Премьера приближалась, у кассы филиала МХАТа, где должна была состояться премьера, выстраивались очереди, а обе стороны конфликта бомбардировали редакции газет письмами. Ситуация окончательно вышла из-под контроля Министерства культуры, а Екатерина Алексеевна как нарочно находилась в Венеции, у Нади Леже. Как Ганнибал, Фурцева была срочно отозвана из Италии — на защиту Отечества в лице прославленного театра.
Сразу же по возвращении министра «проработке» подверглись обе делегации народных артистов. И вот на 30 декабря назначили то самое заседание Художественного совета, на котором в ожидании очередного разноса от Фурцевой умер Павел Андреевич Тарасов. Позже, не называя его имени, Эдвард Станиславович написал: «Смерть чиновника… У него была семья, они его ждали, готовились к Новому году. А он не выдержал гнева „Екатерины Великой“, которую заставили разбираться в том, в чем не сумел разобраться этот несчастный»[823].
Собравшиеся, несмотря на трагедию, произошедшую на их глазах, приступили к обсуждению постановки. Борис Ливанов говорил о том, что сейчас, когда человек летает в космос, нужны новые пьесы.
После его выступления участники дискуссии: Василий Топорков, Борис Ливанов, Михаил Кедров, Виктор Станицын, Алла Тарасова, Павел Массальский, Анастасия Георгиевская, Ангелина Степанова, Алексей Грибов — уже бросились друг на друга и бились, не проявляя пощады к врагам.
Борис Николаевич Ливанов перекрывал коллег своим басом:
— И не важно, что мы не все понимаем в этой пьесе. Это и хорошо! Нужны новые формы!
Низкорослый и коренастый Алексей Грибов пытался толкнуть «кулачком» огромного, как скала, Бориса Ливанова. Борис Николаевич ограничился в ответ лишь тем, что отвел руку Алексея Николаевич обратно.
— Пусть он уходит к своему Эфросу! — кричали враги Ливанова.
— Это новая пьеса! — парировали Борис Николаевич и его друзья.

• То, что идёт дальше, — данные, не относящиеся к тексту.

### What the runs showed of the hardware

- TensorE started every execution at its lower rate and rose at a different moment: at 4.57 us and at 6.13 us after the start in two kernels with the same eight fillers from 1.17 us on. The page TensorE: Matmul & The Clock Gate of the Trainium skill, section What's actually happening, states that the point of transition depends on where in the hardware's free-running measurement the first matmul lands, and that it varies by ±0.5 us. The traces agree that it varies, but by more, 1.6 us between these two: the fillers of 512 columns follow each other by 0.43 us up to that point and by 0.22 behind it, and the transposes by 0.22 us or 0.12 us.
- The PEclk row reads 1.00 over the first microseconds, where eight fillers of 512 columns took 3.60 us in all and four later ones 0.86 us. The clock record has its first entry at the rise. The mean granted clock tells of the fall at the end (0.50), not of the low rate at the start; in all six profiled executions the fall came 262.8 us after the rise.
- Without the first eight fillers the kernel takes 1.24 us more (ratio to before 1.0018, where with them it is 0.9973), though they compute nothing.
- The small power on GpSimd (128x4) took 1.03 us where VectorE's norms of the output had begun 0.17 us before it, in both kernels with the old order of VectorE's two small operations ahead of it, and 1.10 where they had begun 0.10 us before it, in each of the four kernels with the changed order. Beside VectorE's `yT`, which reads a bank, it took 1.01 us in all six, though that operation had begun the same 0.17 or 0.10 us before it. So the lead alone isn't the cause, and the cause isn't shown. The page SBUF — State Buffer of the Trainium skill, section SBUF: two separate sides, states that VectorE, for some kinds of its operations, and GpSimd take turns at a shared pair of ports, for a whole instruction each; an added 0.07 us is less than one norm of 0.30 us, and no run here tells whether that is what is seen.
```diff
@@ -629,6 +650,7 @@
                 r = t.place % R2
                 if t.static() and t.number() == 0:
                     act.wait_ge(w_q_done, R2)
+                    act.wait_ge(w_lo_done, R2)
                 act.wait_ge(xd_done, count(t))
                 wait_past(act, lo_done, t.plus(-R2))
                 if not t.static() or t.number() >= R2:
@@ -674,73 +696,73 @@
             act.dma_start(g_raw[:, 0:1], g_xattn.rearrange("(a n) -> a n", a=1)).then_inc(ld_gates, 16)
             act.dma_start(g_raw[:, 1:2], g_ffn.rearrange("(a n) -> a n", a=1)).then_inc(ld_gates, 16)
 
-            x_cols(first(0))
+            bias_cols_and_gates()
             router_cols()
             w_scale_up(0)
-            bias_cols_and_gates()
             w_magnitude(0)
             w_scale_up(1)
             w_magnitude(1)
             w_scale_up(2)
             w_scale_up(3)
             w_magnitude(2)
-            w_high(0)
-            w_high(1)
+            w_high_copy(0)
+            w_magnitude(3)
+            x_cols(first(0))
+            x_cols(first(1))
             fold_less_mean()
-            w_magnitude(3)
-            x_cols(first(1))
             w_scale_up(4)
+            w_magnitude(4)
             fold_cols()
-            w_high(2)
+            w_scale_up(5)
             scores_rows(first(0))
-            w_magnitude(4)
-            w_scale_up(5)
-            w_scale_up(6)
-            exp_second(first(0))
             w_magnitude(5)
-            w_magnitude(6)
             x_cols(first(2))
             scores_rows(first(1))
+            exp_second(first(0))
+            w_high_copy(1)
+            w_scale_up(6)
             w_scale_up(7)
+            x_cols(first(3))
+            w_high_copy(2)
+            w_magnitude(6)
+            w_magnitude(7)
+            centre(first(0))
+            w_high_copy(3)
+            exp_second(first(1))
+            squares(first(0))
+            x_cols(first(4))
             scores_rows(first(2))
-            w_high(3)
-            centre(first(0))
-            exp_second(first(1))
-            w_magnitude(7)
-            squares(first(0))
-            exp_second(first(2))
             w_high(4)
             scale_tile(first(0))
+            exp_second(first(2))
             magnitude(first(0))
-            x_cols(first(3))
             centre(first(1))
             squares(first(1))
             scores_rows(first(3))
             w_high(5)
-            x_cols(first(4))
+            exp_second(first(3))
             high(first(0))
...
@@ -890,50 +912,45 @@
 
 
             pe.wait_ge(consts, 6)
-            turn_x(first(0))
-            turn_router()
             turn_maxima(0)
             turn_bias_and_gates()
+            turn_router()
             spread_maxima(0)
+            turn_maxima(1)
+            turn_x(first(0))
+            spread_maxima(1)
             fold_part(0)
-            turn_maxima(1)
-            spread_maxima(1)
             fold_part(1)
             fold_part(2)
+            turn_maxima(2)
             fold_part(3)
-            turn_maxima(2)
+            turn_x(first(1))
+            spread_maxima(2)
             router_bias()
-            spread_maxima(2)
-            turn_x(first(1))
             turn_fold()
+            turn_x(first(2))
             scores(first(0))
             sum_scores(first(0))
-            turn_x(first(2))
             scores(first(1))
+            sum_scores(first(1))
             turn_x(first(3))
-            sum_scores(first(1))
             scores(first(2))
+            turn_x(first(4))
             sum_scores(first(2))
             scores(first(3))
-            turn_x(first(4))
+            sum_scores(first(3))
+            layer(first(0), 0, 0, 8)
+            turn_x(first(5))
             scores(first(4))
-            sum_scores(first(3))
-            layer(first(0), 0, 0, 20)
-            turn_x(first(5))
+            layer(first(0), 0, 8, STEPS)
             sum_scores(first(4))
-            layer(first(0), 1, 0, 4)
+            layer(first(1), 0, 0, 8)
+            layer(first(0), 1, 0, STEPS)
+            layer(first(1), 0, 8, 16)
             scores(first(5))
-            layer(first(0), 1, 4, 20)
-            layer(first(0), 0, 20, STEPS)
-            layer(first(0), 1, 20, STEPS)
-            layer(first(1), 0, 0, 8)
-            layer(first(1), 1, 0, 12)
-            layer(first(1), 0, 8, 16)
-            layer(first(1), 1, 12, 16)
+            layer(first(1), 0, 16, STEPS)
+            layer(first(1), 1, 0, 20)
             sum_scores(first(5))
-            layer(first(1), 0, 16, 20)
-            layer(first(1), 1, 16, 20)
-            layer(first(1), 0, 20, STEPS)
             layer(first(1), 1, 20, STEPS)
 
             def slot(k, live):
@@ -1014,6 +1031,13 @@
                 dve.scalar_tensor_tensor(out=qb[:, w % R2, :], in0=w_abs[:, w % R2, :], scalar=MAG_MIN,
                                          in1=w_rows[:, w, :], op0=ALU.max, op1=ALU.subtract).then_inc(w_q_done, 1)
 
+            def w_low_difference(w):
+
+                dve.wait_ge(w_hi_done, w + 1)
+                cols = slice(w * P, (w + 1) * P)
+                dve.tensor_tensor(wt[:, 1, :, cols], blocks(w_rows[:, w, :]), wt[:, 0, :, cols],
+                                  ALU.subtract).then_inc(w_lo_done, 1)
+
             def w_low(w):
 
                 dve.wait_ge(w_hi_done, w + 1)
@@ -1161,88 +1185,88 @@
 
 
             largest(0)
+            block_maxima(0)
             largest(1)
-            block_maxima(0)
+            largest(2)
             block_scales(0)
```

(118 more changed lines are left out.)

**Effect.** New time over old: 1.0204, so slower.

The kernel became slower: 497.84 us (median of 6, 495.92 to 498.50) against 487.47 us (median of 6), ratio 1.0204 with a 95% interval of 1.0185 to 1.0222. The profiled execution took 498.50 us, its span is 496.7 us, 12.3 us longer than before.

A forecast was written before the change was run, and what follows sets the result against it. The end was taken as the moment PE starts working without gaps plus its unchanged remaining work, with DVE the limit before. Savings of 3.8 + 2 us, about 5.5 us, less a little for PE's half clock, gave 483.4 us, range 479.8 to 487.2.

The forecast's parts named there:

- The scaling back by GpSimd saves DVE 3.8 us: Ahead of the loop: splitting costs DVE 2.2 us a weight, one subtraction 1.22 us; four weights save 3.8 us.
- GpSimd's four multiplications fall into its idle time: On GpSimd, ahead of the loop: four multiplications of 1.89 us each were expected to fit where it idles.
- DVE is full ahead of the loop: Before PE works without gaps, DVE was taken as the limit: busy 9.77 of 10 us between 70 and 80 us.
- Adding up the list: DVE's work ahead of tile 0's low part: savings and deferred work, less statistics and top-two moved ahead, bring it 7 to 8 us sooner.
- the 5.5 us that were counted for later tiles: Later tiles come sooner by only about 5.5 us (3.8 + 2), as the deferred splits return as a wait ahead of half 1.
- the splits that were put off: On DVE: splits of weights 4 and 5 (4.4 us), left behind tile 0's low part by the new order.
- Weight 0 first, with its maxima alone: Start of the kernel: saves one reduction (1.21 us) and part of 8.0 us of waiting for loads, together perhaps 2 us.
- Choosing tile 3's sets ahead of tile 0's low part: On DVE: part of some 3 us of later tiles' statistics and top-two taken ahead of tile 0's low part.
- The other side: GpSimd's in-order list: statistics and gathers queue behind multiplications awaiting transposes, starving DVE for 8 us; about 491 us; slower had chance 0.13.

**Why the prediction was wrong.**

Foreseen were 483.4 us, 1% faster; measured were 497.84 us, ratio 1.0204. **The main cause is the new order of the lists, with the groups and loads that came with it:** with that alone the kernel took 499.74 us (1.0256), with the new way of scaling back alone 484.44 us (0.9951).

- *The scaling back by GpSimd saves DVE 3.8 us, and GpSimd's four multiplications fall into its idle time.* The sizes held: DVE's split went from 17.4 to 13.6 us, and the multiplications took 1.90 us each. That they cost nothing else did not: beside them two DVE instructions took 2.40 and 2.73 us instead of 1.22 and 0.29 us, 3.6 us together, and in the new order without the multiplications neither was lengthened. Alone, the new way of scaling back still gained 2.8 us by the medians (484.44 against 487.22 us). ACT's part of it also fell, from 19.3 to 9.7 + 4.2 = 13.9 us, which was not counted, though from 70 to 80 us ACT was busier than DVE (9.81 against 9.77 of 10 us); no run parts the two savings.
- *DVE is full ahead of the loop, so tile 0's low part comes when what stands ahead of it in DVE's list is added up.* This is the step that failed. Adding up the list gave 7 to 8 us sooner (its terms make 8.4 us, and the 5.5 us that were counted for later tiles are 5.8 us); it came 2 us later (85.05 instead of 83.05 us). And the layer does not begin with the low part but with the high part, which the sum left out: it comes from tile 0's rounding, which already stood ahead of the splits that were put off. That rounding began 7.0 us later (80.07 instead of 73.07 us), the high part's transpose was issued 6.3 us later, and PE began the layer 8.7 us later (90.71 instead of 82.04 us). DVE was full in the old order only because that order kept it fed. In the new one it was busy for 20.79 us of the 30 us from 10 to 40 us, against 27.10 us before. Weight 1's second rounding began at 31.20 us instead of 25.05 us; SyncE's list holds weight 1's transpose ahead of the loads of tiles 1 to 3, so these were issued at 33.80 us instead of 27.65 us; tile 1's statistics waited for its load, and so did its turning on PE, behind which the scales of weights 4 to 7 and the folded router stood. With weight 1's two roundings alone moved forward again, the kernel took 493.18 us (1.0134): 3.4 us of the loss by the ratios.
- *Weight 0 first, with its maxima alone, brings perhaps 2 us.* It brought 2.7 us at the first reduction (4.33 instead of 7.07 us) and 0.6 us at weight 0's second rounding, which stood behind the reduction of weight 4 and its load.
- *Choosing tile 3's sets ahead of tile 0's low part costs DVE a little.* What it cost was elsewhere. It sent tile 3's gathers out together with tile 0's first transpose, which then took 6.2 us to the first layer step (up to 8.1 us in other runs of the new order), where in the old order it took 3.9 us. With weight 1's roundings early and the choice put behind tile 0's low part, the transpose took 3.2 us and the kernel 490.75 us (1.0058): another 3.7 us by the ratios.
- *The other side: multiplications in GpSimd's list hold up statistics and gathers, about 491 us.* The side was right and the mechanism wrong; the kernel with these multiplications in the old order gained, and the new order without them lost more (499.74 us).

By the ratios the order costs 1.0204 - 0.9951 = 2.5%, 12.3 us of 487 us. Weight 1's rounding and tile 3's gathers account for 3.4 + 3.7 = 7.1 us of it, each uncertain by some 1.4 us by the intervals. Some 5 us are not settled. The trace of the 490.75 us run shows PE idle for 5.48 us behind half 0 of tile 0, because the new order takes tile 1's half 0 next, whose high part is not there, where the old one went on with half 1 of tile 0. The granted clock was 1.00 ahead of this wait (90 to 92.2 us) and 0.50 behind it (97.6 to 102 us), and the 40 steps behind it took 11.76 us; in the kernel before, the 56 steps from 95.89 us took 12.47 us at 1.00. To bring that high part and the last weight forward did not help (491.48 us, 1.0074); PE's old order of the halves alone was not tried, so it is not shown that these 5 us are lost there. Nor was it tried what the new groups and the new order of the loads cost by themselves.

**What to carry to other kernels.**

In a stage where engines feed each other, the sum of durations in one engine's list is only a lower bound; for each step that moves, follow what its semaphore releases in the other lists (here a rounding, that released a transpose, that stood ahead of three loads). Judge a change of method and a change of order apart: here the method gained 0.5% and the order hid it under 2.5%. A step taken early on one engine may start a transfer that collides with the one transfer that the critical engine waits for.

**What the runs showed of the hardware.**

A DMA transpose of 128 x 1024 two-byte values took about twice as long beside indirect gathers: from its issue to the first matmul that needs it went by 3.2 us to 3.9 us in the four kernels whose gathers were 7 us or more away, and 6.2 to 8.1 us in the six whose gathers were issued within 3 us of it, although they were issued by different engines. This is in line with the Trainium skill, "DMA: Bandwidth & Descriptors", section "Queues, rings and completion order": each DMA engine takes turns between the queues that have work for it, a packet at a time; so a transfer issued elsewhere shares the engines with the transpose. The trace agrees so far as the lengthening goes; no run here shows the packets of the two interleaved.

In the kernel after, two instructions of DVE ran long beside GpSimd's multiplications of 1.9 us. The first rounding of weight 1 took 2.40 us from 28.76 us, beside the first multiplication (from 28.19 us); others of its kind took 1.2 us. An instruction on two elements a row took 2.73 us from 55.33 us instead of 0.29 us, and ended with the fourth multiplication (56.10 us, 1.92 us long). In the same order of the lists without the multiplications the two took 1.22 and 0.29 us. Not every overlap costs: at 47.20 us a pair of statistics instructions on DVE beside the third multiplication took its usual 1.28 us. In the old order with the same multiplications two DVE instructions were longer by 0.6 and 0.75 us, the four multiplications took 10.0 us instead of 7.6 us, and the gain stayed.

— Я не хочу играть новых вселенских пьес! Пойду играть свой устаревший «Вишневый сад», — не сдавалась Алла Константиновна Тарасова.
— Родные мои! Да плюньте вы на эту пьесу! — всплескивая руками, умоляла собравшихся Екатерина Алексеевна. — Не стоит она ваших нервов!
И с пафосом завершила свой призыв:
— Берегите ваше драгоценное здоровье! Оно нужно нашей стране![824]
Наконец море успокоилось — перед бурей. Началось обсуждение, участники которого вели себя так же, как представители двух делегаций на переговорах в «Имени Розы» Умберто Эко. Причем роль почтенного Аббона, почтенно занятого примирением почтенно сражавшихся почтенных ученых мужей, досталась Екатерине Алексеевне.
Когда гении подустали, она, которая по определению должна была сохранять беспристрастность, а потому не могла сказать ни «за», ни «против», посмотрела в зал.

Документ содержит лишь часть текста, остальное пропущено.